Number Of Ingredients 9

2 lbs jalapenos
2 lbs tomatoes
1 large onion
4 garlic cloves, minced
2 tablespoons oregano
3 cups vinegar
1 1/2 cups water
6 -7 teaspoons sugar
6 -7 teaspoons salt

Steps:

  • Chop jalapenos, tomatoes and onion.
  • Mix vegetables together with garlic and oregano. Set aside.
  • Mix together vinegar and water. Set aside.
  • Fill jars with vegetable mixture to 1/2 inch from top of jars.
  • To each jar add 1 tsp each of salt and sugar.
  • Then add liquid to jars to 1/2 inch from top.
  • Seal jars and process in water bath for 45 minutes. Start counting when water comes to boil.

Tips:

  • Choose the right peppers. Choose fresh, firm jalapeños that are free of blemishes. If you want a milder relish, use fewer seeds.

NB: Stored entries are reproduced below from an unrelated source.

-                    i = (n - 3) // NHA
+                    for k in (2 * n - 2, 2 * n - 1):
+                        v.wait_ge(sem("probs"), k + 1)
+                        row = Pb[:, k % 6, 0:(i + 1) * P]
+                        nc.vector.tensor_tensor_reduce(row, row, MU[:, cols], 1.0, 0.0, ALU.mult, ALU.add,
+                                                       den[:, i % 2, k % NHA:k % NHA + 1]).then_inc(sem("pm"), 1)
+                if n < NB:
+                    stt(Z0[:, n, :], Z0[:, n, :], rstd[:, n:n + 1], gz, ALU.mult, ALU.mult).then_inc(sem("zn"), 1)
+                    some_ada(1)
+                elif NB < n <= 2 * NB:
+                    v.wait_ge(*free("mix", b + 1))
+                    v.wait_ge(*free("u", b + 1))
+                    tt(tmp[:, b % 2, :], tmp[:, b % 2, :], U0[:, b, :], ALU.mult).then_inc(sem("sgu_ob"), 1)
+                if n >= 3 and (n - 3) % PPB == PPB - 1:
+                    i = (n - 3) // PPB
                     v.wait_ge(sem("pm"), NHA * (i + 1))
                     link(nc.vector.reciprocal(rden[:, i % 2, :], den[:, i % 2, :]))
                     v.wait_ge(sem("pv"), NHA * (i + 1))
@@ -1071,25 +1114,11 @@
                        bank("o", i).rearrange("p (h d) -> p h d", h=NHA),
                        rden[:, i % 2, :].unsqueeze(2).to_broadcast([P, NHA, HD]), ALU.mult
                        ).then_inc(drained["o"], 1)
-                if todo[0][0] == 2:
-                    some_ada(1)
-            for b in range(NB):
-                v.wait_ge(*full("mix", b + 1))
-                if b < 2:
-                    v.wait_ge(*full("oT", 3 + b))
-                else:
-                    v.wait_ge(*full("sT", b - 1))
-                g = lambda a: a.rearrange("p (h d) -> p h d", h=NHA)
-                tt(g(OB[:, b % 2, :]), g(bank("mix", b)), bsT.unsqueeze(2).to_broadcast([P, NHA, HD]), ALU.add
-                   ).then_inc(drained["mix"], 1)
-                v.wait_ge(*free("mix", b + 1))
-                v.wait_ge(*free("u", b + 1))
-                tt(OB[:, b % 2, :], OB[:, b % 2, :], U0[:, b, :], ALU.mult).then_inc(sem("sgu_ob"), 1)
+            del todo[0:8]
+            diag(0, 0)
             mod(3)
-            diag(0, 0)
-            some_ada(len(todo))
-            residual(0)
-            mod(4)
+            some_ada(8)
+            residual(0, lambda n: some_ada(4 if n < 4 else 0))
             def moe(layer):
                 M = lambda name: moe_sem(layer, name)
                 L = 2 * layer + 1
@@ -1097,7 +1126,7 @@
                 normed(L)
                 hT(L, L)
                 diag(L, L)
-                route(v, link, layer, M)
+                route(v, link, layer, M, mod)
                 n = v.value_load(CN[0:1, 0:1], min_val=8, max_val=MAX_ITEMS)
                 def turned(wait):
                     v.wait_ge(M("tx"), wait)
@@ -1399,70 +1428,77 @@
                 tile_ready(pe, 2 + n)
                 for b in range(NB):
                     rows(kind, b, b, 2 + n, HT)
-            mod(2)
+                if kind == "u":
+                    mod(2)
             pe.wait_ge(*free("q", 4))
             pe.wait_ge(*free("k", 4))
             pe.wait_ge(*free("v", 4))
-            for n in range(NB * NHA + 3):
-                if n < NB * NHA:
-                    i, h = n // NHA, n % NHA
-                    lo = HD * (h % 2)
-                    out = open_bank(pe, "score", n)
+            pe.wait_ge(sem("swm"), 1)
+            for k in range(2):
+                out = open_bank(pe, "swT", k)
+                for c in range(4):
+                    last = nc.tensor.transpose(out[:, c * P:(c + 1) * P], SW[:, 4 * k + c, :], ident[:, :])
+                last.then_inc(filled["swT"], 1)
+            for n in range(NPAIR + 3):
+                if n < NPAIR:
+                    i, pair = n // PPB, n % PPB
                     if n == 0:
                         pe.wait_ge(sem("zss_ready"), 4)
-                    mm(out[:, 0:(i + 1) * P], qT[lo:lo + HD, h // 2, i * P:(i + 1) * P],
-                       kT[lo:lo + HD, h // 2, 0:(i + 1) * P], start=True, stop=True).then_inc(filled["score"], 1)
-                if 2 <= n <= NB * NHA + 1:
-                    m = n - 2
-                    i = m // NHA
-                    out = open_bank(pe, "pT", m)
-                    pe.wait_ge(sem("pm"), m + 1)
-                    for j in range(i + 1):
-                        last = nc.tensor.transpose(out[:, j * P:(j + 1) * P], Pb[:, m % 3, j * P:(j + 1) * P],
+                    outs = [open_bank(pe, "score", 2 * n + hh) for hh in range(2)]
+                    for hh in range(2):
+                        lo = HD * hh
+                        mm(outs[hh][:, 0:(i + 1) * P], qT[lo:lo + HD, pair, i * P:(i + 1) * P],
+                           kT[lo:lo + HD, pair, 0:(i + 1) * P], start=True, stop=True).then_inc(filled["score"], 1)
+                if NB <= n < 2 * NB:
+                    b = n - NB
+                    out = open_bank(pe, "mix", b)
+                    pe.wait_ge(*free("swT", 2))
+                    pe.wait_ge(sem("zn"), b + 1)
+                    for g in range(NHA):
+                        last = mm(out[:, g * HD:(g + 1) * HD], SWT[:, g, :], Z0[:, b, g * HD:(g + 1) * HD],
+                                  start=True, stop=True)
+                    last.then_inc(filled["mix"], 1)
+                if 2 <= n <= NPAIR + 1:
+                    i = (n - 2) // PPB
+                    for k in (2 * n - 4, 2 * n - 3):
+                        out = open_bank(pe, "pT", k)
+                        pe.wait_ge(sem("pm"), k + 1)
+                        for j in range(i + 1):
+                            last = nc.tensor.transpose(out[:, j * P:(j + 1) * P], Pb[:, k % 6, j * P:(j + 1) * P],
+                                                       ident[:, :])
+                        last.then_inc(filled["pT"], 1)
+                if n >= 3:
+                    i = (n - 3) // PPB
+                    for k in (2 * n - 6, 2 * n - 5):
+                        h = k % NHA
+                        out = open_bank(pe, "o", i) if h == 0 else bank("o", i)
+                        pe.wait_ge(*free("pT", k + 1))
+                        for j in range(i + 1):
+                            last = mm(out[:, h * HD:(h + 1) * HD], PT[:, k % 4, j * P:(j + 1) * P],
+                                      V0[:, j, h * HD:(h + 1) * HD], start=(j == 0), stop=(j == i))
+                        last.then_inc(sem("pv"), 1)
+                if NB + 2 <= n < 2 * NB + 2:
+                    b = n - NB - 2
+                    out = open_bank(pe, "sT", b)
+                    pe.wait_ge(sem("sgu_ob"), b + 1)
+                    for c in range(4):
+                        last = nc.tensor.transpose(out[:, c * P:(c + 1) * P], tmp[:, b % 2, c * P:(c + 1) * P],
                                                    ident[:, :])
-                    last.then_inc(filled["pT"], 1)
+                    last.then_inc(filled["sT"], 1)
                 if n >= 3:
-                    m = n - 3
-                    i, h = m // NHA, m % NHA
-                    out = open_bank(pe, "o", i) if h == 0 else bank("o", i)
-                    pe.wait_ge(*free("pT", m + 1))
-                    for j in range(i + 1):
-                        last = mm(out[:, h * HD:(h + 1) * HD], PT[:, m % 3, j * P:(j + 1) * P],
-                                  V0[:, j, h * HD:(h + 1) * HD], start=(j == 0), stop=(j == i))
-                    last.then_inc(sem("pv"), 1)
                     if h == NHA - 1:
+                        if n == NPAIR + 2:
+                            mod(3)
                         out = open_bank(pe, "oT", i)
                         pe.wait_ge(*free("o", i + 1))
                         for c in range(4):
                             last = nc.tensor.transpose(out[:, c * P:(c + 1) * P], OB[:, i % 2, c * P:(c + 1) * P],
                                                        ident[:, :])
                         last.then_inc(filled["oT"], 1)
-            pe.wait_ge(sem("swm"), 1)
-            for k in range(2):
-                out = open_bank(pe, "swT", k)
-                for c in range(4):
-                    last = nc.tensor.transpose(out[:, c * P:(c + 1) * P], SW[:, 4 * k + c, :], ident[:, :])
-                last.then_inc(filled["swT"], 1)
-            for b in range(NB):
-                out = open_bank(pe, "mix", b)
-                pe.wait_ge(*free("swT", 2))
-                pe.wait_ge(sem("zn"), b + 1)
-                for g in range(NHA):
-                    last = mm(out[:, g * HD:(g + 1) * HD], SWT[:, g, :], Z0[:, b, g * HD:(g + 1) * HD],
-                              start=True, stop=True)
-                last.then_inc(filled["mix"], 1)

For a spicier relish, use more seeds.
  • Wear gloves when handling the peppers. The capsaicin in jalapeños can irritate your skin, so it's best to wear gloves when chopping them. If you do get capsaicin on your skin, wash it off with soap and water immediately.
  • Use a sharp knife to chop the peppers. A sharp knife will help you get a clean, even chop. This will help the relish to cook evenly.
  • Cook the relish over medium heat. Medium heat will help to prevent the relish from scorching.
  • Stir the relish frequently. Stirring the relish frequently will help to prevent it from sticking to the pot and burning.
  • Let the relish cool completely before canning it. This will help to prevent the jars from sealing properly.
  • Store the relish in a cool, dark place. The relish will keep for up to 1 year in a cool, dark place.

Conclusion:

Jalapeño relish is a delicious and versatile condiment that can be used in a variety of dishes. It's perfect for adding a spicy kick to sandwiches, tacos, burritos, and hot dogs. It can also be used as a dipping sauce for vegetables, chips, or crackers. If you're looking for a way to add some spice to your next meal, jalapeño relish is a great option.